Cette Banlieue, comme les Ernéliens l'appellent — notez le B majuscule — n'est pas pauvre ; du reste, n'importe quel habitant de la galaxie d'Anecdar est certainement bien plus riche que le plus riche des paysans de la province Alékarnienne. Mais elle l'apparaît inévitablement en comparaison avec le luxe insolent du Secteur impérial. En tout cas, la pauvreté n'est pas la principale caractéristique de la Banlieue : il a été la stratégie du Gouvernement d'y maintenir un état d'anarchie presque complète. Alors qu'un paysan Alékarnien qui vole son camarade est presque sûr d'être pris et jugé dans l'heure, des milliers de crimes passent chaque jour inaperçus dans la Banlieue sur Ernélion. Ce n'est pas que la police est incapable de maintenir le contrôle : elle y parvient très bien lorsqu'il s'agit de percevoir les impôts ; la population d'une seule planète, aussi grande soit-elle, ou même d'une galaxie entière, est ridiculement petite en comparaison avec l'effectif de la Flotte. C'est simplement que le Gouvernement ne veut pas faire l'effort : les gardes sur Ernélion sont bien mieux employés à protéger la maison du maire que quelques délinquants qui seront bien vite remplacés en puisant dans le vaste réservoir humain que constituent les Provinces. Peut-être aussi y a-t-il un dessein plus sinistre là-dessous ; « que les meilleurs survivent » est réputé avoir dit le vice-secrétaire d'État pour les Galaxies Proximales au maire d'Ernélion nouvellement élu. Certaines rumeurs affirment que le Gouvernement est de mèche avec une des mafias qui domine la Banlieue — mais ce qu'il aurait à gagner par cela, les rumeurs ne le disent pas.

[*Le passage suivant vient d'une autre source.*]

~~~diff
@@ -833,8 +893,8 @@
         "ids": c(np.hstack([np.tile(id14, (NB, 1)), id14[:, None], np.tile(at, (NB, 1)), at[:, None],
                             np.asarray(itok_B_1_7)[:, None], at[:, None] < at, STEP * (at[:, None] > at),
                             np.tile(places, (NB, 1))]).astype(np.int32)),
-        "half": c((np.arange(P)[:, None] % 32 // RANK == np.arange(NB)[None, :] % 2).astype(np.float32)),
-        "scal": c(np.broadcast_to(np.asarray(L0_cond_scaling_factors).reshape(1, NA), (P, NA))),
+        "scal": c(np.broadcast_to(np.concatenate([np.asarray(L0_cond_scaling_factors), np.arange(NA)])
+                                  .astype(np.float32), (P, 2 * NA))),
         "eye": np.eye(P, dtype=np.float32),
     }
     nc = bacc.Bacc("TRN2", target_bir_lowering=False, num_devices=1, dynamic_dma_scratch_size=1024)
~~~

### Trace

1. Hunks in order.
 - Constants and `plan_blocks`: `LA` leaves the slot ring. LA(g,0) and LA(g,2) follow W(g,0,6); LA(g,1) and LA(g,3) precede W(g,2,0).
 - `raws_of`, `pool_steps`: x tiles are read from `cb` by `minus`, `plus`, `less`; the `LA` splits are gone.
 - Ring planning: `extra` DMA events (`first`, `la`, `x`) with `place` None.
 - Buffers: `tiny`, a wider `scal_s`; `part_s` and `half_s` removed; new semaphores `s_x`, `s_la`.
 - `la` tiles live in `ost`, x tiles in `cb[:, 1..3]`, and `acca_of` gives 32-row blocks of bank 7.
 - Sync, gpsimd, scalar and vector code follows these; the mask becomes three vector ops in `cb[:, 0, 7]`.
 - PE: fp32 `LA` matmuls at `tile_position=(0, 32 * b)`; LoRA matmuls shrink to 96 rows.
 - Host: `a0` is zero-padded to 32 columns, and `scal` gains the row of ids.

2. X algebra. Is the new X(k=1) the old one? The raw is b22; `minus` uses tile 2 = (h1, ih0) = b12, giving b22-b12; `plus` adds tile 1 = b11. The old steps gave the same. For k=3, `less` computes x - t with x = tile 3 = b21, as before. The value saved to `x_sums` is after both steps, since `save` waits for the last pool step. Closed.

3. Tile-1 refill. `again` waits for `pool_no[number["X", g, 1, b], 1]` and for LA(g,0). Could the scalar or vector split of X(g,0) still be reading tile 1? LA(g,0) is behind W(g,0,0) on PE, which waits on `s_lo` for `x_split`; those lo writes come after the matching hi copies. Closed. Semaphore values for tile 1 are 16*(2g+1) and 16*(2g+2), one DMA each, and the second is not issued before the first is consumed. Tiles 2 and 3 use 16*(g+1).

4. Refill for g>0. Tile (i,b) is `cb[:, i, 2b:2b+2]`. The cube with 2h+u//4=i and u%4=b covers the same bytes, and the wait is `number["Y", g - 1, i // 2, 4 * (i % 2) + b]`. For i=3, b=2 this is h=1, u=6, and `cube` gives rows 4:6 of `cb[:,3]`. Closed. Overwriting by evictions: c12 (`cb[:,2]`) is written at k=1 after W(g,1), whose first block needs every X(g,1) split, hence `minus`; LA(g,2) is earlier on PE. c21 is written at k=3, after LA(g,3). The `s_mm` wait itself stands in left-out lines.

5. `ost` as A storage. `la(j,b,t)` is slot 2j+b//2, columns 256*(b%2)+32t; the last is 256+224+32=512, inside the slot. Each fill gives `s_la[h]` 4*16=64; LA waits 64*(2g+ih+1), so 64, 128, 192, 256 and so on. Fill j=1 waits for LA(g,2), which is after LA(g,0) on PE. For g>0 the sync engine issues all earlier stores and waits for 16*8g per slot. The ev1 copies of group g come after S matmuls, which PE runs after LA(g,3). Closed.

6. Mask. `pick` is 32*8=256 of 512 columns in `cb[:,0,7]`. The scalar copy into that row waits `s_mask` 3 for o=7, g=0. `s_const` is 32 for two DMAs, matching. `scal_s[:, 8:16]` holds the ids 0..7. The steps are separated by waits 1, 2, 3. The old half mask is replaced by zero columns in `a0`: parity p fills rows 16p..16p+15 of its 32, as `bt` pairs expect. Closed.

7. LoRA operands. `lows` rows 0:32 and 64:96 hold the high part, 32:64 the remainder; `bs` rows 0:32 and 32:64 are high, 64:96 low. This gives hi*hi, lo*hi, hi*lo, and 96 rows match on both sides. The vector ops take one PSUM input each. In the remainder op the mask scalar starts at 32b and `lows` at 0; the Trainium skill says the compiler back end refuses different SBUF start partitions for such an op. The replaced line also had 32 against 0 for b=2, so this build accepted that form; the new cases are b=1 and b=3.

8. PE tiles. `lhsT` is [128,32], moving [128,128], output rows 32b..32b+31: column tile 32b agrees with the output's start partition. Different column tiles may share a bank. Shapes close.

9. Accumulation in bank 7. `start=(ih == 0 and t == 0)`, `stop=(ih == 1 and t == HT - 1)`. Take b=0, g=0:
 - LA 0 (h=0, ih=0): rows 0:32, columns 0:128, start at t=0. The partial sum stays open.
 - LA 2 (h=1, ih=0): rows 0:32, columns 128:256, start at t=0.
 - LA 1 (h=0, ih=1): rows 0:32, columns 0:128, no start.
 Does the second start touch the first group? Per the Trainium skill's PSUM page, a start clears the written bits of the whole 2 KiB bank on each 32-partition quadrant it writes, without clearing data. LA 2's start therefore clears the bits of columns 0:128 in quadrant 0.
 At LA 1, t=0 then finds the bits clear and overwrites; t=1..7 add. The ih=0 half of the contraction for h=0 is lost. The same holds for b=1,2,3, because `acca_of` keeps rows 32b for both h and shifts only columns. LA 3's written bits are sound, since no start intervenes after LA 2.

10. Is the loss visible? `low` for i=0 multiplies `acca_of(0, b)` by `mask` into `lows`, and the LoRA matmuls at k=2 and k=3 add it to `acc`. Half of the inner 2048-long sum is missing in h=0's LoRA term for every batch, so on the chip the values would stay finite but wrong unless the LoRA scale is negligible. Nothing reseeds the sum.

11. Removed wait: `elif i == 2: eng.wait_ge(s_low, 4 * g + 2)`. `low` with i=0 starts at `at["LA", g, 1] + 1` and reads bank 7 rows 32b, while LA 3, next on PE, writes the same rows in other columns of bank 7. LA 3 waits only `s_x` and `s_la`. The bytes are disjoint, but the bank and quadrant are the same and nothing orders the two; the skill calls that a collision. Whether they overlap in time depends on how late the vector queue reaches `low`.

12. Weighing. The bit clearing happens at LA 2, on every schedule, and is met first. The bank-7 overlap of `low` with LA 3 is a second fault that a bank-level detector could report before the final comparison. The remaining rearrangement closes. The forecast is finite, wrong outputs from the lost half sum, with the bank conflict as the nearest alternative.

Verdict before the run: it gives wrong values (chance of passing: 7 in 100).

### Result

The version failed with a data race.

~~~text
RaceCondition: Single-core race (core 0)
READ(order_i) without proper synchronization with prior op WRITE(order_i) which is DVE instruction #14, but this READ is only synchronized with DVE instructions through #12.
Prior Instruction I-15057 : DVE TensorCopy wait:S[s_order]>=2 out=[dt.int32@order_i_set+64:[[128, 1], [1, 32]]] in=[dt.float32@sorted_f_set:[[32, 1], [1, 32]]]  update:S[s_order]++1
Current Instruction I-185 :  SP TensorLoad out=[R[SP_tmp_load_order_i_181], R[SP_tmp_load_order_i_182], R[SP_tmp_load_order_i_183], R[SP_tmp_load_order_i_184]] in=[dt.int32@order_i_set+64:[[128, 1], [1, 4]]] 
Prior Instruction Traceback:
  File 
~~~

Naturellement, des émeutes se produisent occasionnellement çà et là : un quelconque agitateur ou démagogue politique promet de l'espoir et de la gloire, et quelques jours plus tard la rébellion éclate. Les autorités, certaines de leur propre supériorité, choisissent généralement de l'ignorer, et de fait elle disparaît le plus souvent d'elle-même en une semaine environ sans avoir causé de grands dégâts. Il fut nécessaire en quelques occasions de recourir à la violence, et alors ce fut effectivement violent — des centaines de milliers d'innocents furent massacrés par l'armée qui considérait qu'il était plus sûr de tuer tout le monde et de réfléchir après. Dans l'ensemble, les Ernéliens sont trop conscients de leurs privilèges pour être prompts à se révolter. Quand le rêve le plus cher de la moitié de la population de l'Univers est de mettre le pied sur la planète où l'on vit, on ne se plaint pas si facilement que cette planète est plus un enfer qu'un paradis.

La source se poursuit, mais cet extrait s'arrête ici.